Since I recommended the wicked, black comedy Bad Santa as a film to enjoy during this holiday, I thought it only fitting that I atone for that sin by closing out this year with a tribute to a hugely popular and romantic Christmas movie—2003’s Love Actually. Ironically, it was released the same year as Bad Santa.


“It seems to me that love is everywhere.”

I chose to review Love Actually here, not because I think it ranks as one of my favorite films, but because I cannot think of a better film cure for what ails the world in 2023; a bad year in so many ways—from the turmoil and suffering around the world to the hard, personal losses that many of us may have endured. In the face of such darkness, it can be hard to find hope. But as Love Actually makes clear, it’s there, right in front of us. As the voice of one of the characters says at the start of the film, “Whenever I get gloomy with the state of the world,” he thinks about the scene at the arrivals gate at Heathrow Airport where people are reunited with loved ones—friends, lovers, family. As they embrace, kiss, and cry, he says that people “make out that we live in a world of hatred and greed, but I don’t see that. It seems to me that love is everywhere.” Love Actually is a joyful, funny, heartfelt valentine to that belief.
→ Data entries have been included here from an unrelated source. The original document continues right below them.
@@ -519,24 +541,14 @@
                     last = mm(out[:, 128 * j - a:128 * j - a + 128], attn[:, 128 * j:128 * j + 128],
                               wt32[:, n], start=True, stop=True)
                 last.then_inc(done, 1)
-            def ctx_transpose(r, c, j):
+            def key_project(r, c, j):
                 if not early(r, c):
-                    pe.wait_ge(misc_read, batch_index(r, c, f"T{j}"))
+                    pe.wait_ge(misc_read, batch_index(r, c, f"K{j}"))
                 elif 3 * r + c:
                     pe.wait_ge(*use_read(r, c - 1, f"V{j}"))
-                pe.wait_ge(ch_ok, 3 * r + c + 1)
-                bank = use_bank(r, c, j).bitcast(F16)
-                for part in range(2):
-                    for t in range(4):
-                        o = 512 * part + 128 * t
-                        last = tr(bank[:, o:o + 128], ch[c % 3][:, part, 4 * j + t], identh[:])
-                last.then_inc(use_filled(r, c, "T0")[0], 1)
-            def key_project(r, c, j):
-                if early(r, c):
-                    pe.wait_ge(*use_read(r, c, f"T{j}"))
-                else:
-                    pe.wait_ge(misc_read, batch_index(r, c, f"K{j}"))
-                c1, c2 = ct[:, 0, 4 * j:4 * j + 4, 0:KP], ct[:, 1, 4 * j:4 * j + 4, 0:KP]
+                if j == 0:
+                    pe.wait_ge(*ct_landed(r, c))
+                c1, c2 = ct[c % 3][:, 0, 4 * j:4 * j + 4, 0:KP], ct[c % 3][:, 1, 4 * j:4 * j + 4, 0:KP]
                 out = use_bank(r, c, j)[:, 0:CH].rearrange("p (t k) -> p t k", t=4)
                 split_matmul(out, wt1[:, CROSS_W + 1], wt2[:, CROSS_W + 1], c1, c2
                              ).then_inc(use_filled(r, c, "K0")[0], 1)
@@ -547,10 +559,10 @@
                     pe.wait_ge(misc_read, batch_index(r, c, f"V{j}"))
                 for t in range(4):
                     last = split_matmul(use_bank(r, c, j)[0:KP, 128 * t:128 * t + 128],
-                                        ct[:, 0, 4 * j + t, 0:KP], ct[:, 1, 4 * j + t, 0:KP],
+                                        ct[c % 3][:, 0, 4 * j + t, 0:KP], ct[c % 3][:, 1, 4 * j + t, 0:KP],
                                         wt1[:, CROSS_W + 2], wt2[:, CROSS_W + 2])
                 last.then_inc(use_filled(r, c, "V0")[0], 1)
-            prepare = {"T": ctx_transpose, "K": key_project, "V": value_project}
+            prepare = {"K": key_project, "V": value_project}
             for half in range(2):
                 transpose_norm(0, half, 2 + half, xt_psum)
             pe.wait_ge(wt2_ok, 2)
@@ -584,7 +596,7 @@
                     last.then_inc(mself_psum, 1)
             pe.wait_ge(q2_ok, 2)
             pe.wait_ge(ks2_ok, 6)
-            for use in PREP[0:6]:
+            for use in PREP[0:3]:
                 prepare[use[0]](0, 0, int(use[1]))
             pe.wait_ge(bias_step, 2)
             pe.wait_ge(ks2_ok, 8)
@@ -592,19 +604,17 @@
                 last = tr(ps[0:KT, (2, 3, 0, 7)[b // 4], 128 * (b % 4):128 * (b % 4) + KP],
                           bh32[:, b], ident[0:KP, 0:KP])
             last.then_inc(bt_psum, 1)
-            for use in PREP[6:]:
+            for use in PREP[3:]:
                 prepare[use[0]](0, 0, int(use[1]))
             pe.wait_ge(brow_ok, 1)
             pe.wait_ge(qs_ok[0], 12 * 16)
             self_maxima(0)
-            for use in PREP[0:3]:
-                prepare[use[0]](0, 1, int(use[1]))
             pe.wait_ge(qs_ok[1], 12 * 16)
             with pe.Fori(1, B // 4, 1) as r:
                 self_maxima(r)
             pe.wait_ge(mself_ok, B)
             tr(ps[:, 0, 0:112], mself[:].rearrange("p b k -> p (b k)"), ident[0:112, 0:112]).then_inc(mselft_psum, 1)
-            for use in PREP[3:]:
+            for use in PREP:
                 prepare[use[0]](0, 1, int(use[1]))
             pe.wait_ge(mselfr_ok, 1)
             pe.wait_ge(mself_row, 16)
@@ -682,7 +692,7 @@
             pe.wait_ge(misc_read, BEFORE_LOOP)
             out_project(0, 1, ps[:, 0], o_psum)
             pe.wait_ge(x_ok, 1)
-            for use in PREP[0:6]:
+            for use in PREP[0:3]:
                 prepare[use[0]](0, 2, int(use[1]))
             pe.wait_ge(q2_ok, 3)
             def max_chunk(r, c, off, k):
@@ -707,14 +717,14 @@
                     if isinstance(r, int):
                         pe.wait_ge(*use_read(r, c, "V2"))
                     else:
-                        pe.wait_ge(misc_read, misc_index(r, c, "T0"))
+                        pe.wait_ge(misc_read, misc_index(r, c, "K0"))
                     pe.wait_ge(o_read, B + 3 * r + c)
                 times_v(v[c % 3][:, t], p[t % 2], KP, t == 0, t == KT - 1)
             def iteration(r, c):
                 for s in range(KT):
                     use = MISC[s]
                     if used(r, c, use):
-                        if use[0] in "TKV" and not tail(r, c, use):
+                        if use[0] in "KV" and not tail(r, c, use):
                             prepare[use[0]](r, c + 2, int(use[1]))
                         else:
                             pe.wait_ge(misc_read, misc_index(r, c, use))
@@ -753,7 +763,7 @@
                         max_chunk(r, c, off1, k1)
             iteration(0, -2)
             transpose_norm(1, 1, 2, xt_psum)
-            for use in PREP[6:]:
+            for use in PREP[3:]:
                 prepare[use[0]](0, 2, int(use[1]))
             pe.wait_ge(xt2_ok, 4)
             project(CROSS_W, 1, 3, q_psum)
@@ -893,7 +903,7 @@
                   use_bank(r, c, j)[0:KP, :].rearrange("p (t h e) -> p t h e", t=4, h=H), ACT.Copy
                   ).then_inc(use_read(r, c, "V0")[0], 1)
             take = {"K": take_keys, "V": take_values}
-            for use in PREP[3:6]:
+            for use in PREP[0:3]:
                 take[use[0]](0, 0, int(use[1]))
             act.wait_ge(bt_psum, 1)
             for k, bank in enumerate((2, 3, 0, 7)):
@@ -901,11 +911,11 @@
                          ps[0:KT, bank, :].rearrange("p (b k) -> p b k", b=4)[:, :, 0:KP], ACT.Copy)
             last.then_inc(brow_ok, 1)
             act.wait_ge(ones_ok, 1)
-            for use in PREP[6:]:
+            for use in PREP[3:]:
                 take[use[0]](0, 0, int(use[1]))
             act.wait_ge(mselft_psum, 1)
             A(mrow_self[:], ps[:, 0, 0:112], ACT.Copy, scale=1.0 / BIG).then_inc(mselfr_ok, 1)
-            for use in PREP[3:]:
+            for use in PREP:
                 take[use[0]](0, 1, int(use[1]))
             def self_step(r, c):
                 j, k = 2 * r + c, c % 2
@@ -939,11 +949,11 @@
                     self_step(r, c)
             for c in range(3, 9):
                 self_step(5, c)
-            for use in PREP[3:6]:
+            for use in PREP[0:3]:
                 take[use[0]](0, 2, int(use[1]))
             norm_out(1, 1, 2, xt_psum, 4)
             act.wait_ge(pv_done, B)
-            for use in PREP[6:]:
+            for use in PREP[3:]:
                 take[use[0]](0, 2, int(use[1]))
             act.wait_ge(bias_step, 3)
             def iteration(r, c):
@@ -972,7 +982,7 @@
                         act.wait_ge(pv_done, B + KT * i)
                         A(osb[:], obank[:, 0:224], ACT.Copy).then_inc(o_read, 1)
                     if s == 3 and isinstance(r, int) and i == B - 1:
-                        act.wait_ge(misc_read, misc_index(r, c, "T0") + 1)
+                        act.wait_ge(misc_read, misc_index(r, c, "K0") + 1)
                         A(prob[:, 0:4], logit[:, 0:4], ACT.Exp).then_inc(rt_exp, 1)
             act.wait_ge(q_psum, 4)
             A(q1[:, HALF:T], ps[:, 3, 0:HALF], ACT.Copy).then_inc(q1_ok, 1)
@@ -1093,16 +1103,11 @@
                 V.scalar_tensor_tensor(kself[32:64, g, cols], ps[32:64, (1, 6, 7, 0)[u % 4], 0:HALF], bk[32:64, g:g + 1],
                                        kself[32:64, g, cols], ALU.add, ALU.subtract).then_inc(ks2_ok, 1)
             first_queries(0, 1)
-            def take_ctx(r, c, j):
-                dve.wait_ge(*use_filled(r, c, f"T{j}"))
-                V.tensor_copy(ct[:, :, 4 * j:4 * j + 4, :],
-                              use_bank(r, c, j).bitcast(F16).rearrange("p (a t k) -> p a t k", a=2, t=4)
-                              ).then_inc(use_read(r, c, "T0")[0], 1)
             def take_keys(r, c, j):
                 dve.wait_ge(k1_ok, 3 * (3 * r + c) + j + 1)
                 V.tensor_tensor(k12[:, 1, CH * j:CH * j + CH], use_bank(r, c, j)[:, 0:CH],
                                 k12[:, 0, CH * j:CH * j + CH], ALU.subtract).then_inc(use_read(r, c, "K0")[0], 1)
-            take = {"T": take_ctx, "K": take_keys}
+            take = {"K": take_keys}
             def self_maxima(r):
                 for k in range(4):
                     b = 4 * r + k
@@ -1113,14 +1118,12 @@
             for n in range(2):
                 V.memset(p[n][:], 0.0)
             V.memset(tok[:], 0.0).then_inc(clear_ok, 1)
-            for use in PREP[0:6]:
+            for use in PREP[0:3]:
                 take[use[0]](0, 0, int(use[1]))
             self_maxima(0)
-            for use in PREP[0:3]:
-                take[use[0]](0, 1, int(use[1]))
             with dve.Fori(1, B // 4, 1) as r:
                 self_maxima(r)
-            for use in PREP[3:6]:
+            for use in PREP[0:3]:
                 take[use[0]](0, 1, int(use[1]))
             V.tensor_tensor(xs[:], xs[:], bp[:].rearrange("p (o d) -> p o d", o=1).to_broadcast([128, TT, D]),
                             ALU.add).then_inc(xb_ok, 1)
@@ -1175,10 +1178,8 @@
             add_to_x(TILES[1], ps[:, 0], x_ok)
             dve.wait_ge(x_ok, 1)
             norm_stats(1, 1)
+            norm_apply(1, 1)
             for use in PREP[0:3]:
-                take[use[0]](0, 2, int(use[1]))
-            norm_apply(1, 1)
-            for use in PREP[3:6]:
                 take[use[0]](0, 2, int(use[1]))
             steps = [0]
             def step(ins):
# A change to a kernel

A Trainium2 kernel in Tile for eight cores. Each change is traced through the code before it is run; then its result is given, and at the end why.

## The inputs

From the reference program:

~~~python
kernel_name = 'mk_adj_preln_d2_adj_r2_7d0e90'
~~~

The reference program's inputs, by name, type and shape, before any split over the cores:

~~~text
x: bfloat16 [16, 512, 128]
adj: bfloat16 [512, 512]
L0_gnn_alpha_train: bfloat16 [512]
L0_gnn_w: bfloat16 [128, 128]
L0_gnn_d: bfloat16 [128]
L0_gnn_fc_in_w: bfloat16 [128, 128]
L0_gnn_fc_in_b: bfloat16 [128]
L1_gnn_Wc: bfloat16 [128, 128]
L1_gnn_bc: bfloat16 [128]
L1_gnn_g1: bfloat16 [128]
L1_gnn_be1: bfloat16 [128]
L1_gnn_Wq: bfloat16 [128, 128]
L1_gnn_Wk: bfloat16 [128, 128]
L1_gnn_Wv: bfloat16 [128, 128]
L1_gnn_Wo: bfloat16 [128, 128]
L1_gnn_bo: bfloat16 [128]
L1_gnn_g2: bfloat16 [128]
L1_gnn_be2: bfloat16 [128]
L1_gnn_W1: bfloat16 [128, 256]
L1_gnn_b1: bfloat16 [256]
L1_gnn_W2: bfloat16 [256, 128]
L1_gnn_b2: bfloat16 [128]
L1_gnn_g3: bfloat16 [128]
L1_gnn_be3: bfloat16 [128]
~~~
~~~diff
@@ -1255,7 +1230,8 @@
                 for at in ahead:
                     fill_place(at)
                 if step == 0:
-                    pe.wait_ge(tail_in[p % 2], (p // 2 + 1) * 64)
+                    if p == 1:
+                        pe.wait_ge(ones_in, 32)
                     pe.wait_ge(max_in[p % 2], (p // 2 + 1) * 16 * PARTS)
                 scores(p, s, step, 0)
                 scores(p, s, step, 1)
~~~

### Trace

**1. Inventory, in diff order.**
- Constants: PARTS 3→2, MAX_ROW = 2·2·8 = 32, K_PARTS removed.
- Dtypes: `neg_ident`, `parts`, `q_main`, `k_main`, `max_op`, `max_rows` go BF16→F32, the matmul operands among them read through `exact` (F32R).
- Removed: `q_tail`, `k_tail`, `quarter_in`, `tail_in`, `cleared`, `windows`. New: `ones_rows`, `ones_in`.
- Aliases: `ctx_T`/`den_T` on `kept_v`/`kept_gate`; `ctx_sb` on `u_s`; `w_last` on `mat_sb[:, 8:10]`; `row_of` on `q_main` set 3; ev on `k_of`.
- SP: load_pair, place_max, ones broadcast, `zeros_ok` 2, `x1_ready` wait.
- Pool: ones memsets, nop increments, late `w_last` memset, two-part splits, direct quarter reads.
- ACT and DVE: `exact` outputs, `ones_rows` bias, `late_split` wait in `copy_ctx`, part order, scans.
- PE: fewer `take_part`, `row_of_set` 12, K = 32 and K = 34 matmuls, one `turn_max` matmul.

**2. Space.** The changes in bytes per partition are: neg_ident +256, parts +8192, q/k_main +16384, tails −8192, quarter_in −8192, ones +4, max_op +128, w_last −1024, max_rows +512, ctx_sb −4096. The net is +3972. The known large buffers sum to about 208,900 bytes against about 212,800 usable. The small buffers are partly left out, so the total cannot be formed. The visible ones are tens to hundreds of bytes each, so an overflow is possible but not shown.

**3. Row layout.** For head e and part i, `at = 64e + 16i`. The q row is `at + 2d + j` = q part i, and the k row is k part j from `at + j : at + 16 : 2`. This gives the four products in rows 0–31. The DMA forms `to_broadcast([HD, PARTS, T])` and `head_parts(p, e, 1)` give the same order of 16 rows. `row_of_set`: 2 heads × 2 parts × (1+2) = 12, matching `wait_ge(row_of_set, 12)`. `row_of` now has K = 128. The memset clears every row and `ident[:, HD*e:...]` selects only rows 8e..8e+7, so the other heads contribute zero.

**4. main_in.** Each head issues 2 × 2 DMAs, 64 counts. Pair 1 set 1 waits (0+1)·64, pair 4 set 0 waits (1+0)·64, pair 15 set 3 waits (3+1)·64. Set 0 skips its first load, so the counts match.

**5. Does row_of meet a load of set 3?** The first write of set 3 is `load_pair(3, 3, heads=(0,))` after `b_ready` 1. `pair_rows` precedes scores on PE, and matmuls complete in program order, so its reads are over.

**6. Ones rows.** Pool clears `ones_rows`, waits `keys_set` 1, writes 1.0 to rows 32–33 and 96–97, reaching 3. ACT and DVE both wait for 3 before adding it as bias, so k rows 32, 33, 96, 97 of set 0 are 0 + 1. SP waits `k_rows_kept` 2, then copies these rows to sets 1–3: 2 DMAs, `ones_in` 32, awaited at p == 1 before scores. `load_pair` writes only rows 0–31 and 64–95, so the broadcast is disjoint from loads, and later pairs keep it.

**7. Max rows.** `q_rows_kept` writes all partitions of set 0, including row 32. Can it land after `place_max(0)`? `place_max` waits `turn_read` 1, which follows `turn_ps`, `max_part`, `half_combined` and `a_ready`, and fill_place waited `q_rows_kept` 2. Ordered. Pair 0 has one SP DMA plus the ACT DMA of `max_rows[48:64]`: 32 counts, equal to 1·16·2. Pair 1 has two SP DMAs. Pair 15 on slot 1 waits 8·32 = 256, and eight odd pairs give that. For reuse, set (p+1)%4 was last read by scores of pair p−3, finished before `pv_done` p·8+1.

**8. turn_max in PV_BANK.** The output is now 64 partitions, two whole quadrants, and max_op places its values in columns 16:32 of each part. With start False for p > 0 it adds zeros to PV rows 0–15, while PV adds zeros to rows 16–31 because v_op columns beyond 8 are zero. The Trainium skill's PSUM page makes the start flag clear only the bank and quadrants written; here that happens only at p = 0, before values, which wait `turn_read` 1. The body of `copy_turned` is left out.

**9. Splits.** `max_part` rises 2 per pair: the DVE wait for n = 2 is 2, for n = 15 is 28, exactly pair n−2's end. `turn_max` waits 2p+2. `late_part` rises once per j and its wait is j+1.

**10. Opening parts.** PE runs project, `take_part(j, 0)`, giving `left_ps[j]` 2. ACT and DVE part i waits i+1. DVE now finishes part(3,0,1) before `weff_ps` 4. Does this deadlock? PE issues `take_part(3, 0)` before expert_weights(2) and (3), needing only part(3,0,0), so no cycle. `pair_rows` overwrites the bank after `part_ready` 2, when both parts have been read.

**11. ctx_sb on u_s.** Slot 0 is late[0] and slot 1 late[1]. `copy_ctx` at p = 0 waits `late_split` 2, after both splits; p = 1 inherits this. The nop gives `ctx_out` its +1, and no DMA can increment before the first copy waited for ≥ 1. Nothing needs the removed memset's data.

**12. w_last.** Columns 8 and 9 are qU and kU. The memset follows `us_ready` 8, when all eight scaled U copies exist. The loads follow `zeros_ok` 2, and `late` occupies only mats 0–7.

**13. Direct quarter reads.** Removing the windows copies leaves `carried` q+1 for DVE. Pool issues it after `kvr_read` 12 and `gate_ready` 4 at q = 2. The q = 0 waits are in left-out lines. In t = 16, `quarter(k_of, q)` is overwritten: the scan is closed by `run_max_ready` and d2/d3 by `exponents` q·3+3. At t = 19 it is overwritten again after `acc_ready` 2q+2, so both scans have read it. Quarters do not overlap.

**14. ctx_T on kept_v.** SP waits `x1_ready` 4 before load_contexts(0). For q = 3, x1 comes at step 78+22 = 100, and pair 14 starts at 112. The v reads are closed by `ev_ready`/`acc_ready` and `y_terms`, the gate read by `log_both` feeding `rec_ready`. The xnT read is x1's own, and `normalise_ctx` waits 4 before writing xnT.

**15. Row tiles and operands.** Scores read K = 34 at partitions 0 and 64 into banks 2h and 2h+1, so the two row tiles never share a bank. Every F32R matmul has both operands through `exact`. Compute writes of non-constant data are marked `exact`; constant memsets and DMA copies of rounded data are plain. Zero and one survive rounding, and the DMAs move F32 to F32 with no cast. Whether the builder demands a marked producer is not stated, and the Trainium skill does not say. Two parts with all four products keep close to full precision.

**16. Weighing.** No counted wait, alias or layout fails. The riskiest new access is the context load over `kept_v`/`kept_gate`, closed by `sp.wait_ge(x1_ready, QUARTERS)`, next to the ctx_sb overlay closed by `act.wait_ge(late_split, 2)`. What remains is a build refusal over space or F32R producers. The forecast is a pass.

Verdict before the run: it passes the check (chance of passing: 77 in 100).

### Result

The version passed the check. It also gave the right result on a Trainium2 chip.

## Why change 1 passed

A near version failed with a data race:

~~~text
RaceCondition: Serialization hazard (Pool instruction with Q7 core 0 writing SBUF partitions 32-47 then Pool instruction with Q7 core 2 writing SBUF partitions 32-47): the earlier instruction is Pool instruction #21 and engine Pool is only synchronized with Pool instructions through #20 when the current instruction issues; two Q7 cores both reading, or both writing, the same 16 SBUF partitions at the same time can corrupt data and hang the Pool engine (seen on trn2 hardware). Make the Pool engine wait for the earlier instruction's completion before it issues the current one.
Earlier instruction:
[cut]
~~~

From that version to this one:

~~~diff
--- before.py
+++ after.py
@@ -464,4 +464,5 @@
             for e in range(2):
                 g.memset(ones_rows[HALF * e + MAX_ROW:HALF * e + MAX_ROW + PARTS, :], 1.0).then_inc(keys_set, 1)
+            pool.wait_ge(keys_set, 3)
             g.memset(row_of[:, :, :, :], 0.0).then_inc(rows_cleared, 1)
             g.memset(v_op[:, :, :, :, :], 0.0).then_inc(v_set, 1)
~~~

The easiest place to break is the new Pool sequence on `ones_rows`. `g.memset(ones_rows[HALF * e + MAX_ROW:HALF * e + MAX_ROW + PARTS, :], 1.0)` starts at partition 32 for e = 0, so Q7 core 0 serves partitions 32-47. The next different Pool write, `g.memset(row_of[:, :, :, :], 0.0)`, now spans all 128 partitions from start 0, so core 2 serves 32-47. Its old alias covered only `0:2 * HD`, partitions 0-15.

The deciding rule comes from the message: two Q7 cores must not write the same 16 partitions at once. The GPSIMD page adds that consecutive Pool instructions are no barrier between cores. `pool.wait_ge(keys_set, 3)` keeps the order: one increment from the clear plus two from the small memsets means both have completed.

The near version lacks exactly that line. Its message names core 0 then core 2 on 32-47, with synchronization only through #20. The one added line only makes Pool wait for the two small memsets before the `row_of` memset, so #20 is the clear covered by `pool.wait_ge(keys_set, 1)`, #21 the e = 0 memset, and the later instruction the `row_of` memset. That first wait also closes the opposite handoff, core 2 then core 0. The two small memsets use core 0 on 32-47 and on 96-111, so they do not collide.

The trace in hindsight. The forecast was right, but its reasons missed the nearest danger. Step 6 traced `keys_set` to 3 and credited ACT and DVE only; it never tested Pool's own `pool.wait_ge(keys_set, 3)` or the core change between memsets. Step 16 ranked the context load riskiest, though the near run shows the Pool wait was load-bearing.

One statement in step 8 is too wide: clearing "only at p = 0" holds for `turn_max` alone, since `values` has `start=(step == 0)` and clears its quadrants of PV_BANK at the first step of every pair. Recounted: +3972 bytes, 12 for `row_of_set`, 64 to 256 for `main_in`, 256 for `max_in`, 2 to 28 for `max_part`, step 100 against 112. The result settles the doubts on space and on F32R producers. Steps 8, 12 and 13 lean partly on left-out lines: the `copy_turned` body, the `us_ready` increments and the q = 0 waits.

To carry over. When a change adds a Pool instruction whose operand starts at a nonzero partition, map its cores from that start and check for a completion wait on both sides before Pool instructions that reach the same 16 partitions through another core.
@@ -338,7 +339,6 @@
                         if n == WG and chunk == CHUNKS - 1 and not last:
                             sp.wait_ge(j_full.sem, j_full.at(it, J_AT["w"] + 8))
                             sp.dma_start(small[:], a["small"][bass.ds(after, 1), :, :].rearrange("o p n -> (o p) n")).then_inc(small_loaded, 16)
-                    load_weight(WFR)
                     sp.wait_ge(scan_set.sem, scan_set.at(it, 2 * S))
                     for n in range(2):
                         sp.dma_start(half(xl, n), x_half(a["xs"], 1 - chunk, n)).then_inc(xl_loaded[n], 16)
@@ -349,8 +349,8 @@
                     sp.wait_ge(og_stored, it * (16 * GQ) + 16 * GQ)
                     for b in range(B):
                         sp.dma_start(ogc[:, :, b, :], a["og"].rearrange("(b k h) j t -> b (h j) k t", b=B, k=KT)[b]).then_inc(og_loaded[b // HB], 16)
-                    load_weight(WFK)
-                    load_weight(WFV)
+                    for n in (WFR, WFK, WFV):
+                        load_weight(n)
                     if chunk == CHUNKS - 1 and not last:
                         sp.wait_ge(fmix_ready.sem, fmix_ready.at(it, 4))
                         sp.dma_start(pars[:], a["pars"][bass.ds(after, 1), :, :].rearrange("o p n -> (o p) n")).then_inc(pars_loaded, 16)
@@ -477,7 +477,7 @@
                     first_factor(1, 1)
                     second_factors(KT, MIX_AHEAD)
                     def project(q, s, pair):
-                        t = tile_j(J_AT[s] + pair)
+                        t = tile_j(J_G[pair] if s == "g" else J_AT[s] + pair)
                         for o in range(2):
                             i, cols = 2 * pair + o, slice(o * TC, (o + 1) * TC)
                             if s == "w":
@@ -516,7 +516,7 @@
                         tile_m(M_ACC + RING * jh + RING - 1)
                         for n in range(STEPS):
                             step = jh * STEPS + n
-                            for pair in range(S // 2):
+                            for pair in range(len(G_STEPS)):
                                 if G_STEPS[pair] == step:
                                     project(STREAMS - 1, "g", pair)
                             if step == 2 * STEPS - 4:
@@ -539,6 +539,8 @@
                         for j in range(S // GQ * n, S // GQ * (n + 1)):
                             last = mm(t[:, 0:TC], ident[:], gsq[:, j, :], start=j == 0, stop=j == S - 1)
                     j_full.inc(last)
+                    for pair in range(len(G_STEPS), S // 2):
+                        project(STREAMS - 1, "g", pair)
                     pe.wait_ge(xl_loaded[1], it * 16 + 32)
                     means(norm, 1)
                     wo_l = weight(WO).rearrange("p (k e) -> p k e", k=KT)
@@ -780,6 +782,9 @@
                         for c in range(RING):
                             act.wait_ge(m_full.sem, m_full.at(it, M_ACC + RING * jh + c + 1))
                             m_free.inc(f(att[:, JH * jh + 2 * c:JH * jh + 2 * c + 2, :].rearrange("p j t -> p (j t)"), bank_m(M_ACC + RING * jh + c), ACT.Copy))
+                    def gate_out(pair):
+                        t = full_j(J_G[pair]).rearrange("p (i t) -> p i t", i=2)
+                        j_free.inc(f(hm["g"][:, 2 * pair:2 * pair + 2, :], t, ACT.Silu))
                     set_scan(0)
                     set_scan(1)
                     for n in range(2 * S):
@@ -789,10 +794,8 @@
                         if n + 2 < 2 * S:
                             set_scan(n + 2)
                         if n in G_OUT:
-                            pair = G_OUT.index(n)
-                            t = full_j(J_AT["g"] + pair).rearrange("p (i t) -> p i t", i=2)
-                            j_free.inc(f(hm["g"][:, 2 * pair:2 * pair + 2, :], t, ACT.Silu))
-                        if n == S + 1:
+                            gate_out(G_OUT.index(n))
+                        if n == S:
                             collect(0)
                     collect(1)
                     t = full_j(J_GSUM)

Pretty soon a new version of the Troggs’ classic “Love Is All Around” is playing on the soundtrack and we are off into a labyrinth of romantic comedy storylines that remind us that our hope as a species depends on each of us finding, expressing, cherishing, practicing, and living love.


Are the various plotlines sometimes cloying and too precious? Of course. Look too closely and the film often reveals itself to be engineered more for grand entertainment than for genuine moments of dramatic truth. But the writing and direction of Richard Curtis is so engaging, so funny, so moving that you might have to check your pulse if you don’t feel the rich emotional power of his idea that our greatest gift to ourselves and to each other is love. And the remarkable cast that he assembles here to tell his sprawling story is breathtaking—from Emma Thompson, Liam Neeson and Alan Rickman to Laura Linney, Hugh Grant, Bill Nighy, Colin Firth and many others.


I give Love Actually three-and-a-half out of four stars. It’s a crowd-pleaser, a reminder that in a world where hope sometimes feels like it’s drifting further out of reach, love is still all around. it’s everywhere, ready to nourish and renew—if only we will let it, if only we will live it.